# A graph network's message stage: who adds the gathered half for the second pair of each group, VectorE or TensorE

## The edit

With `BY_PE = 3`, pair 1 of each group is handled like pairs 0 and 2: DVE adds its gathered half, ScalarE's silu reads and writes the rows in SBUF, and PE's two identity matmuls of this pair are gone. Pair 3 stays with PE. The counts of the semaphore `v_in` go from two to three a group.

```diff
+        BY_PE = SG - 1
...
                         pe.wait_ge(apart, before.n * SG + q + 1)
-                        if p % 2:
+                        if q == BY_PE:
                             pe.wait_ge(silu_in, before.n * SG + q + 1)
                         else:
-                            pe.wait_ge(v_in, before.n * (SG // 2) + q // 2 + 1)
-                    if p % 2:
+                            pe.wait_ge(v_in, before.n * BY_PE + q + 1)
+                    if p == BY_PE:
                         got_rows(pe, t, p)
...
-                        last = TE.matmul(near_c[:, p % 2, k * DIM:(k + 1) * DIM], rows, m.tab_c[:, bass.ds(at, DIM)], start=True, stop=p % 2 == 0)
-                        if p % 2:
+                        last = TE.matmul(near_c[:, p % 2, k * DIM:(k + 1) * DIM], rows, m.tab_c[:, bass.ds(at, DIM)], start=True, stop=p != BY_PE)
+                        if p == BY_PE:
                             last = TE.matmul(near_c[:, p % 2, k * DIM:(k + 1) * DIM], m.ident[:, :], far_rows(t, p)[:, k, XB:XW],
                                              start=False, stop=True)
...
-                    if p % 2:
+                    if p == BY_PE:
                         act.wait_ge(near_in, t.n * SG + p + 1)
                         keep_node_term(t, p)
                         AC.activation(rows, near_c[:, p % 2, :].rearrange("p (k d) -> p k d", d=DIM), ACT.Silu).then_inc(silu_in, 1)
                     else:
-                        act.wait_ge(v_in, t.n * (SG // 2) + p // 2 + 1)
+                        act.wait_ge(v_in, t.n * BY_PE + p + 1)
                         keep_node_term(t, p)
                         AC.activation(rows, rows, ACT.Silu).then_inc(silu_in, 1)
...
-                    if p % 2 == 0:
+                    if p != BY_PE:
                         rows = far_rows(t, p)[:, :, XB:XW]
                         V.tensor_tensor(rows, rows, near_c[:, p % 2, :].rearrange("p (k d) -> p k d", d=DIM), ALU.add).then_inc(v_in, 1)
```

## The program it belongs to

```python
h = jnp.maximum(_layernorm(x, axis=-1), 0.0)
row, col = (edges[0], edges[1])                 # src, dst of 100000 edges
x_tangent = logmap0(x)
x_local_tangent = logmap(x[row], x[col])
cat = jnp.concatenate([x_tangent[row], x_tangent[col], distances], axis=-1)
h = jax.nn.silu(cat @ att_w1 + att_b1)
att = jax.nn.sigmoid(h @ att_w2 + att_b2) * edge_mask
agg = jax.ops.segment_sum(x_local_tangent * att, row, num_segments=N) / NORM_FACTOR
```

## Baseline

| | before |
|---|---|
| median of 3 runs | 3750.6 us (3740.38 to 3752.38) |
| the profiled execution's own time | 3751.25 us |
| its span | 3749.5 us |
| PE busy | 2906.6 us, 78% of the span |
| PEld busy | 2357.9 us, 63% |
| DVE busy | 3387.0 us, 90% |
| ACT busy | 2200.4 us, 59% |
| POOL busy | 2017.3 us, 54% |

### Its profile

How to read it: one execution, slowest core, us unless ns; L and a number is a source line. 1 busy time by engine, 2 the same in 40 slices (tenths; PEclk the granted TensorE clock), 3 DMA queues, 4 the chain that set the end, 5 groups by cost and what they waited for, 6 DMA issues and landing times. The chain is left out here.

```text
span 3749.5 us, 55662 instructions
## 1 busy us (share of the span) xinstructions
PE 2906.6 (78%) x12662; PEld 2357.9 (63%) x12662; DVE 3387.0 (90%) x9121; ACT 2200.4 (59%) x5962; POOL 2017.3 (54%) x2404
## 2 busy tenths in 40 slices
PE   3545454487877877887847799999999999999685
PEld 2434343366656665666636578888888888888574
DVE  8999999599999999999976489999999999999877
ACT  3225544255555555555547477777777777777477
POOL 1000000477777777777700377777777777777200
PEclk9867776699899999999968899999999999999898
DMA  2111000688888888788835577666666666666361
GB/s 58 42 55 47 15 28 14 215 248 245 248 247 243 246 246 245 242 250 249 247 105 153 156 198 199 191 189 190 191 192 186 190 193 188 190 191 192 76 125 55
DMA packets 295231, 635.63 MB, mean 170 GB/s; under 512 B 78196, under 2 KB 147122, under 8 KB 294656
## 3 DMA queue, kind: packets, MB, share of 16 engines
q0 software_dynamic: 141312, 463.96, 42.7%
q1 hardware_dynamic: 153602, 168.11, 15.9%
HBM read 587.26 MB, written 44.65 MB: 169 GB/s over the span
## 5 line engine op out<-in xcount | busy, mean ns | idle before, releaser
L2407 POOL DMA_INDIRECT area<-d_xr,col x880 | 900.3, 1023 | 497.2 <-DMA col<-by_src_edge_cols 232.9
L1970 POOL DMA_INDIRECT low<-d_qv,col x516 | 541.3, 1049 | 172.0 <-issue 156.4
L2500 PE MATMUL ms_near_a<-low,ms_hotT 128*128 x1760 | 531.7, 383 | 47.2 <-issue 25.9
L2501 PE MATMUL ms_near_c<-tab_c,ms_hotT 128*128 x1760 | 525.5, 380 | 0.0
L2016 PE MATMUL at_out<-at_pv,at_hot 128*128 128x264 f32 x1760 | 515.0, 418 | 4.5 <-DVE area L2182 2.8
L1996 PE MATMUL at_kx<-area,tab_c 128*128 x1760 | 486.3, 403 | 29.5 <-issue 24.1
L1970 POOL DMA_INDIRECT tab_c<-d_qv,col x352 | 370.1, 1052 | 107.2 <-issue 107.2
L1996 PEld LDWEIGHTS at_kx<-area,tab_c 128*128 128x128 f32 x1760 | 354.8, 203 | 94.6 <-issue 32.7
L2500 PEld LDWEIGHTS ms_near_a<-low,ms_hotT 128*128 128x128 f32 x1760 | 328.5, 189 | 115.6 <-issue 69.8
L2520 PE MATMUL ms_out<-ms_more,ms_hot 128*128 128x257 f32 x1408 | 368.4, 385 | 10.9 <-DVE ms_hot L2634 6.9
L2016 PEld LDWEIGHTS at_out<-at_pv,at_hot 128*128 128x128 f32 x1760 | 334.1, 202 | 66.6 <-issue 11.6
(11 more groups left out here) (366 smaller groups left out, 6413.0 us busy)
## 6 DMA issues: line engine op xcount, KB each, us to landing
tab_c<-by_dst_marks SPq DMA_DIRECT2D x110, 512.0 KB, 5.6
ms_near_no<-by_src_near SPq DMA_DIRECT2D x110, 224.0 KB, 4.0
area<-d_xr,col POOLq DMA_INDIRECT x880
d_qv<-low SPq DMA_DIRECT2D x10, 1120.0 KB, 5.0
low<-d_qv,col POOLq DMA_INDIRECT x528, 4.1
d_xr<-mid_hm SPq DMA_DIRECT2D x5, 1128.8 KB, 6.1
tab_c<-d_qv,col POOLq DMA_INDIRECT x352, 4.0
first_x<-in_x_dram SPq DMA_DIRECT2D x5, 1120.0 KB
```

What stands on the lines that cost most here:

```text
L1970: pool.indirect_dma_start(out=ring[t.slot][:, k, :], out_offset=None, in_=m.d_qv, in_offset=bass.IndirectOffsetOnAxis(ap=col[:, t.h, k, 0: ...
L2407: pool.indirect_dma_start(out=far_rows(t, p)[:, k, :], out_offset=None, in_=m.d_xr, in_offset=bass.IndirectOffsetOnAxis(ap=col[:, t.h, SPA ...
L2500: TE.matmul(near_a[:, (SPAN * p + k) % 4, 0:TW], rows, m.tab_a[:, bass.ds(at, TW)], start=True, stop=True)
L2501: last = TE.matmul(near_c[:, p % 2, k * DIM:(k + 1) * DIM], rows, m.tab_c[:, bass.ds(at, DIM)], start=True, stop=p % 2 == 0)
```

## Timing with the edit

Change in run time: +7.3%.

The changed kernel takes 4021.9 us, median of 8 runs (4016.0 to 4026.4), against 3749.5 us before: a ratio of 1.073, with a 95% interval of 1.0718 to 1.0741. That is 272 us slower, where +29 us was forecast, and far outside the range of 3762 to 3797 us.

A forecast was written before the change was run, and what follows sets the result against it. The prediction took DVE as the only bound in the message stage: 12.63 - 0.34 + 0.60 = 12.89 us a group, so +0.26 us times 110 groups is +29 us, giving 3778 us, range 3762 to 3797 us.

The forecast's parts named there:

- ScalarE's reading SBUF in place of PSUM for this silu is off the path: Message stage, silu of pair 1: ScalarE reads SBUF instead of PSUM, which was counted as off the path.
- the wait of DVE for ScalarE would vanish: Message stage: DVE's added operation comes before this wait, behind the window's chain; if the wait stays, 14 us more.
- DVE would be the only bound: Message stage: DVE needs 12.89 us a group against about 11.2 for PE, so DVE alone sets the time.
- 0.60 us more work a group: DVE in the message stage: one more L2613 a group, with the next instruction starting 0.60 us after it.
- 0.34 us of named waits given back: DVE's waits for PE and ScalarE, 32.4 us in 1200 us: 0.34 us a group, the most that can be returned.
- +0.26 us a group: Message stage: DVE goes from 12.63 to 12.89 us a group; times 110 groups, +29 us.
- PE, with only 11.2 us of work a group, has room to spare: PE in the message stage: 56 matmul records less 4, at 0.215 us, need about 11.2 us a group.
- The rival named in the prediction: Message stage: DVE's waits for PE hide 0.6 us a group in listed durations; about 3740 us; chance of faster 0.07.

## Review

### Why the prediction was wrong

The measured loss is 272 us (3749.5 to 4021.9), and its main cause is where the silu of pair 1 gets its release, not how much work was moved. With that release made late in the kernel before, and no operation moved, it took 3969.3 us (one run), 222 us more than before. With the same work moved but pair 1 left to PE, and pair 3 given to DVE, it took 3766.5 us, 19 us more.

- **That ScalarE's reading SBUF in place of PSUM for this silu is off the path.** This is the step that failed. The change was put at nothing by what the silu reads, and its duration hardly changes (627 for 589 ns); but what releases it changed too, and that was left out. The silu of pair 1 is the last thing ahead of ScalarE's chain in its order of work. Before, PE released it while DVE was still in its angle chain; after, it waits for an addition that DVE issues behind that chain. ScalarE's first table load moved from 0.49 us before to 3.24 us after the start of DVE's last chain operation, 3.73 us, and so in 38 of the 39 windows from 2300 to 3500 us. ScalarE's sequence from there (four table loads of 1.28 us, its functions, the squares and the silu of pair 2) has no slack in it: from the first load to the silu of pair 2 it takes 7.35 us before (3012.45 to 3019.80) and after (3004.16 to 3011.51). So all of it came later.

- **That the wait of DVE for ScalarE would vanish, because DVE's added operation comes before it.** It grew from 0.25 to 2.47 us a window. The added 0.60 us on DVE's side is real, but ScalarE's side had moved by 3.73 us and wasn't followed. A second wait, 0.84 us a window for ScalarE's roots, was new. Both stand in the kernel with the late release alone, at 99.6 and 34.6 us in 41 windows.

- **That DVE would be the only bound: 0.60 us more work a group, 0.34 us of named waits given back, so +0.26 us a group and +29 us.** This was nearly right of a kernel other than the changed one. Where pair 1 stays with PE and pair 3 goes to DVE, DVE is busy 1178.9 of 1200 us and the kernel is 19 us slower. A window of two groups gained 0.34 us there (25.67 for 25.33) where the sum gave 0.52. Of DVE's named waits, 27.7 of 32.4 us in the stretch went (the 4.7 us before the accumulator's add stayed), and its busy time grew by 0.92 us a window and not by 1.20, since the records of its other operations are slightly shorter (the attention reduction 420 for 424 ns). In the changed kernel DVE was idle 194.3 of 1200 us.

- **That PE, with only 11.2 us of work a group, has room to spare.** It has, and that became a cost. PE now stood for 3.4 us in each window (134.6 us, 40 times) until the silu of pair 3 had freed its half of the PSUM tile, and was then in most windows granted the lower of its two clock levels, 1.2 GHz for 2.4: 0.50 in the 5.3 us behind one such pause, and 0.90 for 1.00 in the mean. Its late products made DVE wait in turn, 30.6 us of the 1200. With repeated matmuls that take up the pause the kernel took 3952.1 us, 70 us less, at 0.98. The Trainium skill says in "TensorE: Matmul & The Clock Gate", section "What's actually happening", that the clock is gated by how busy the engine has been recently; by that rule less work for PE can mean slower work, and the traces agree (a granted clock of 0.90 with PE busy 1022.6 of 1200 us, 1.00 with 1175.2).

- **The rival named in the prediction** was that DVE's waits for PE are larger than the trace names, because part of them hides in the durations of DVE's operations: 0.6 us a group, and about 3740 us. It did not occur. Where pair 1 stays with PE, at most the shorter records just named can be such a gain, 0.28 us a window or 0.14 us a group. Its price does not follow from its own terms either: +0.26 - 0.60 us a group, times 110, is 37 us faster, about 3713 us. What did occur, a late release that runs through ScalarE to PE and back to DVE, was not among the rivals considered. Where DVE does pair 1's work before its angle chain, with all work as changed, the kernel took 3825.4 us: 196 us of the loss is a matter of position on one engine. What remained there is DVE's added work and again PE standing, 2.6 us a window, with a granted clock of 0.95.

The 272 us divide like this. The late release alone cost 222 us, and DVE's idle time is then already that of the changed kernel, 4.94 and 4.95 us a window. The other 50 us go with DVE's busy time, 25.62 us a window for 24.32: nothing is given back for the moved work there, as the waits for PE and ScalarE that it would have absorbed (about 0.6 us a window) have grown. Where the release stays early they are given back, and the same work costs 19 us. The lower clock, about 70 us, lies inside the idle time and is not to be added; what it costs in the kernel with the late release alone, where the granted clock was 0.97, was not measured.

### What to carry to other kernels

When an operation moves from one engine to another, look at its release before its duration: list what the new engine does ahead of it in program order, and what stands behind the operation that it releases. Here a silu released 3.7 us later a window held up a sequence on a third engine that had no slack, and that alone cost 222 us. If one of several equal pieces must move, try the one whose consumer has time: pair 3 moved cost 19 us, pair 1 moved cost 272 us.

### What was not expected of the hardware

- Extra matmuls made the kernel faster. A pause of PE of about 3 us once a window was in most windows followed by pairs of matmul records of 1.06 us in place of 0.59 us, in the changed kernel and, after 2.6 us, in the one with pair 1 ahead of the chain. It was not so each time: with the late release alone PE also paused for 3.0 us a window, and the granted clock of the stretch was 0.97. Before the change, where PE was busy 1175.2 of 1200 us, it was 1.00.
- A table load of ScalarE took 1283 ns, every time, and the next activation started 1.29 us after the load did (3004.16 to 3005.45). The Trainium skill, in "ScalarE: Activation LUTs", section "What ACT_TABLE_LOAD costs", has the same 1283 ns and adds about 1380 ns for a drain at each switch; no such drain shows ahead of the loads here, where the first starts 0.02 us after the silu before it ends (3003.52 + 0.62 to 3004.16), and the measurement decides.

+ + + +

**WHAT IS NEEDED**
Across the entries, how many lines hold the word "bass"? Say only the number.

**COMPLETED EXERCISE**
6